§ **Records to process**

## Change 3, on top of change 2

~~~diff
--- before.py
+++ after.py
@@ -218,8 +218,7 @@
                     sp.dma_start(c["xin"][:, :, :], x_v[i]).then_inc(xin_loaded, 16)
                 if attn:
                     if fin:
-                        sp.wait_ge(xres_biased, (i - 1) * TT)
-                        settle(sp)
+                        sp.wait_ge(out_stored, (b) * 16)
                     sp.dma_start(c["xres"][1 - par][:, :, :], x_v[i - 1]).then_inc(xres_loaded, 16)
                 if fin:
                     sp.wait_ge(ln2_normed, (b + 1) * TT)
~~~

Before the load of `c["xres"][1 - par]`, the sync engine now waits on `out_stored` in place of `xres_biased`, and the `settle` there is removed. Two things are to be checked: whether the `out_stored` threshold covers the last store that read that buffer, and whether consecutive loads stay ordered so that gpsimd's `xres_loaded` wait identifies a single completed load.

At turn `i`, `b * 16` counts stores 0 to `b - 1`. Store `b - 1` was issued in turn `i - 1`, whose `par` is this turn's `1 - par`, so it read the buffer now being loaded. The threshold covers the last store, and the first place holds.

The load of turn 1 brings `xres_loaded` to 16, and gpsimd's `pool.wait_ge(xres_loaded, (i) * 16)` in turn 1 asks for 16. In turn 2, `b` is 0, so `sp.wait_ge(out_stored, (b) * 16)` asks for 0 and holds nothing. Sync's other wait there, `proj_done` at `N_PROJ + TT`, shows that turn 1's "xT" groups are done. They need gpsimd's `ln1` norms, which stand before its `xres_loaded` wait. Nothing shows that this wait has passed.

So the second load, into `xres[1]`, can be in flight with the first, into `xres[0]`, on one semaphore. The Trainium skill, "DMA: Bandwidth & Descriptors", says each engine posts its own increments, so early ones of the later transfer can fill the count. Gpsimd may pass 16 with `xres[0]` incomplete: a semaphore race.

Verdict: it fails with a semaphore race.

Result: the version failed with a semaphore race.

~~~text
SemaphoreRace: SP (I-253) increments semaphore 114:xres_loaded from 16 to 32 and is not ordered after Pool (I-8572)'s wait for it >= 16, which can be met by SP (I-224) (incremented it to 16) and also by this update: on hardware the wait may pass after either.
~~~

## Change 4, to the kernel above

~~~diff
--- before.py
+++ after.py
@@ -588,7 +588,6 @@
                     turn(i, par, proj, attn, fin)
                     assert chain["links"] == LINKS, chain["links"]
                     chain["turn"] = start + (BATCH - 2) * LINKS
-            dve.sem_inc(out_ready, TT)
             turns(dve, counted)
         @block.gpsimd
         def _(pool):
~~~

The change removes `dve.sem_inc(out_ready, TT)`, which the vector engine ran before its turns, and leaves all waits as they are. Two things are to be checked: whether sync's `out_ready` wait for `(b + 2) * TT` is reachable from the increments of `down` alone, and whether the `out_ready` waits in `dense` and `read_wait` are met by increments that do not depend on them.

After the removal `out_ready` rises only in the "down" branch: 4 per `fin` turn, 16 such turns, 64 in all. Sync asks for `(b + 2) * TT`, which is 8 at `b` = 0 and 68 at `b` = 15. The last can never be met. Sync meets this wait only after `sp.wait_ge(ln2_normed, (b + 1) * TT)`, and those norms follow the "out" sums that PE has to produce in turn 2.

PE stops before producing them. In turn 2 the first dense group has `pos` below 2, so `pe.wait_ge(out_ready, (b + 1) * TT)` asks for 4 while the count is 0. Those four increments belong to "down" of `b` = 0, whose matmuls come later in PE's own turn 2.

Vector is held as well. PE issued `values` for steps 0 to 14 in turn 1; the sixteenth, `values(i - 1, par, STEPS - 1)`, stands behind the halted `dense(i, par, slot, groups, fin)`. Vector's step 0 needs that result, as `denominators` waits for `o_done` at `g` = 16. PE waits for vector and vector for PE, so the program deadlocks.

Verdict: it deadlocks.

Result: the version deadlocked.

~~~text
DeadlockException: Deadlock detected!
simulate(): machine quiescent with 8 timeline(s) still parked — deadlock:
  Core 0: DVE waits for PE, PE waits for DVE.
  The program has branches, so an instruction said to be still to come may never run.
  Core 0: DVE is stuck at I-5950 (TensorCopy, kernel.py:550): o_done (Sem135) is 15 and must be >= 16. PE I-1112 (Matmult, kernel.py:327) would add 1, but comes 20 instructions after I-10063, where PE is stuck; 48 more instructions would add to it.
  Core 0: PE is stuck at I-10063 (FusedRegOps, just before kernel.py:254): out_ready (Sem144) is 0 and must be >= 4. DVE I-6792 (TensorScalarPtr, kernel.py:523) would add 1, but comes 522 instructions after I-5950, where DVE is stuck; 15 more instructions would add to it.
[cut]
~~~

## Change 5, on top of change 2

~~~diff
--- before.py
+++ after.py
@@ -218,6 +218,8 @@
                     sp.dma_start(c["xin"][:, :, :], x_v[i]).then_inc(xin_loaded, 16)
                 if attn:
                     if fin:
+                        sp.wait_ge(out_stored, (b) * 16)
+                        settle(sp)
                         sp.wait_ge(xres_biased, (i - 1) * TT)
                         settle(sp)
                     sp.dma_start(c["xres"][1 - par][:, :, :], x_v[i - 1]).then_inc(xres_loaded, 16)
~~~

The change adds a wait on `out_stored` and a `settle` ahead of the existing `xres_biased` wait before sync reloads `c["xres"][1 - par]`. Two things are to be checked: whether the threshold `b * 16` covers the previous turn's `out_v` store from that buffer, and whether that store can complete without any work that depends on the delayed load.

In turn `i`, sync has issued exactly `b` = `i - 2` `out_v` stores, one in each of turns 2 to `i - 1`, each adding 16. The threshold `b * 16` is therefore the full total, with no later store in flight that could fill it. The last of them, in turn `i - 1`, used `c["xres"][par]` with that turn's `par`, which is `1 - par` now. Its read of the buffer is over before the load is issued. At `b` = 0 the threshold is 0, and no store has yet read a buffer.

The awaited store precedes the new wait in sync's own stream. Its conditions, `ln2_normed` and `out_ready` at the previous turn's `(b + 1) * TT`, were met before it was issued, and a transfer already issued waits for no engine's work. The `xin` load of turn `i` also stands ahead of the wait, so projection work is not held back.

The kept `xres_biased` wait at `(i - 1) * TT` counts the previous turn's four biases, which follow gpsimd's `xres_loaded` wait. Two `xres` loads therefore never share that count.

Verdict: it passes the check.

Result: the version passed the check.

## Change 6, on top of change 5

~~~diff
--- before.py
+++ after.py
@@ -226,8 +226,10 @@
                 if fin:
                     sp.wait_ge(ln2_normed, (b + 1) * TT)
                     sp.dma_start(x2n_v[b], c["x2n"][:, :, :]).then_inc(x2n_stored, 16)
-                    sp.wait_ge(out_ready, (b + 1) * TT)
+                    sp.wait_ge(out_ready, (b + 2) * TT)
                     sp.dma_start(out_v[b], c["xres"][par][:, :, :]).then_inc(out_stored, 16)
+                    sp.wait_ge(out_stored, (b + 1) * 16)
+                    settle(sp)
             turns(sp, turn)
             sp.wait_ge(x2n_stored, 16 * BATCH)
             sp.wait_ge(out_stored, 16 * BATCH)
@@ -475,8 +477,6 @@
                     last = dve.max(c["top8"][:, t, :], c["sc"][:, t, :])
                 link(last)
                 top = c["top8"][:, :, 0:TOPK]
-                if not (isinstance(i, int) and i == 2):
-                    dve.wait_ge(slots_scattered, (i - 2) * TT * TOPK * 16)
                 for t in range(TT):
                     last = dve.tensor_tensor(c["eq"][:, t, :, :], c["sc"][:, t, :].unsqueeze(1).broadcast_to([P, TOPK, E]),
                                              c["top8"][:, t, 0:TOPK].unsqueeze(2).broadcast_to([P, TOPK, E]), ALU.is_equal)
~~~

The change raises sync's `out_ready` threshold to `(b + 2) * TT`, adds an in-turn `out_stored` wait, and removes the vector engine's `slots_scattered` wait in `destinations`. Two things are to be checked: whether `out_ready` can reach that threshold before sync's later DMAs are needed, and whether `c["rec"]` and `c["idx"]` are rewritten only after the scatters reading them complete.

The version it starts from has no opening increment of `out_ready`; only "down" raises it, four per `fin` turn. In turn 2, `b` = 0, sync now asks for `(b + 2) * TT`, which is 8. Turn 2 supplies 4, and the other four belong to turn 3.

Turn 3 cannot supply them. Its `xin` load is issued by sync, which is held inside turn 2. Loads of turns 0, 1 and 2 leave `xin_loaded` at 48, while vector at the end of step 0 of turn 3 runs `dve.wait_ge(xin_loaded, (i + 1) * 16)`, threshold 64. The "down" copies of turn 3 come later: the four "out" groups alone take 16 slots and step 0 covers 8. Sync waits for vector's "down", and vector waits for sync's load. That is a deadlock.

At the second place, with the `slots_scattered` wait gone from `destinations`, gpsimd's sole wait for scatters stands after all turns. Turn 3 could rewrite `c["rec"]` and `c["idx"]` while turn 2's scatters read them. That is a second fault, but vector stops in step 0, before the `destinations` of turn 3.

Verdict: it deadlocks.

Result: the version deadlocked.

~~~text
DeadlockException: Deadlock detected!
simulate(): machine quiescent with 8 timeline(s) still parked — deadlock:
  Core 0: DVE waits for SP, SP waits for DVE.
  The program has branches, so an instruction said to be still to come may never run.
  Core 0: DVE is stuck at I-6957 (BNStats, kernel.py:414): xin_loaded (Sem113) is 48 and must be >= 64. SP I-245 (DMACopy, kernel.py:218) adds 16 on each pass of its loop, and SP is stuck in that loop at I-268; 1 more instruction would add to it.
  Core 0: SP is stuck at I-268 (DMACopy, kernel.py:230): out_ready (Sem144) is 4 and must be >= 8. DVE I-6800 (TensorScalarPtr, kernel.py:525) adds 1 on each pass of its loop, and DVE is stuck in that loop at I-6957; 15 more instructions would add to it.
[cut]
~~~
==
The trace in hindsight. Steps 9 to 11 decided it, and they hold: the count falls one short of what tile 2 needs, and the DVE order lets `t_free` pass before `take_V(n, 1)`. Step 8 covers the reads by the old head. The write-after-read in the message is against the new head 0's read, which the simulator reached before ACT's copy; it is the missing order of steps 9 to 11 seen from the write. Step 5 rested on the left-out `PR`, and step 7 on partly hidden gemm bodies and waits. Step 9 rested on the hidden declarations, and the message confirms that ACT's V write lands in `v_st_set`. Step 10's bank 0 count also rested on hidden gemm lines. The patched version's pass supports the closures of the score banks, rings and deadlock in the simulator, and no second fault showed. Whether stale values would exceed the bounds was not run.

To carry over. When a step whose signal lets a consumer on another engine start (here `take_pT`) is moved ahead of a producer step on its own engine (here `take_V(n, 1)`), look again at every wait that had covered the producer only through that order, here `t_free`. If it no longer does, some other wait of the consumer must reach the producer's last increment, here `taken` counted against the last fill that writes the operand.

§ **Exercise aim**
Pull out all lines in the data above that include "counted".

§ **Solution for this exercise**
             turns(dve, counted)
To carry over. When a step whose signal lets a consumer on another engine start (here `take_pT`) is moved ahead of a producer step on its own engine (here `take_V(n, 1)`), look again at every wait that had covered the producer only through that order, here `t_free`. If it no longer does, some other wait of the consumer must reach the producer's last increment, here `taken` counted against the last fill that writes the operand.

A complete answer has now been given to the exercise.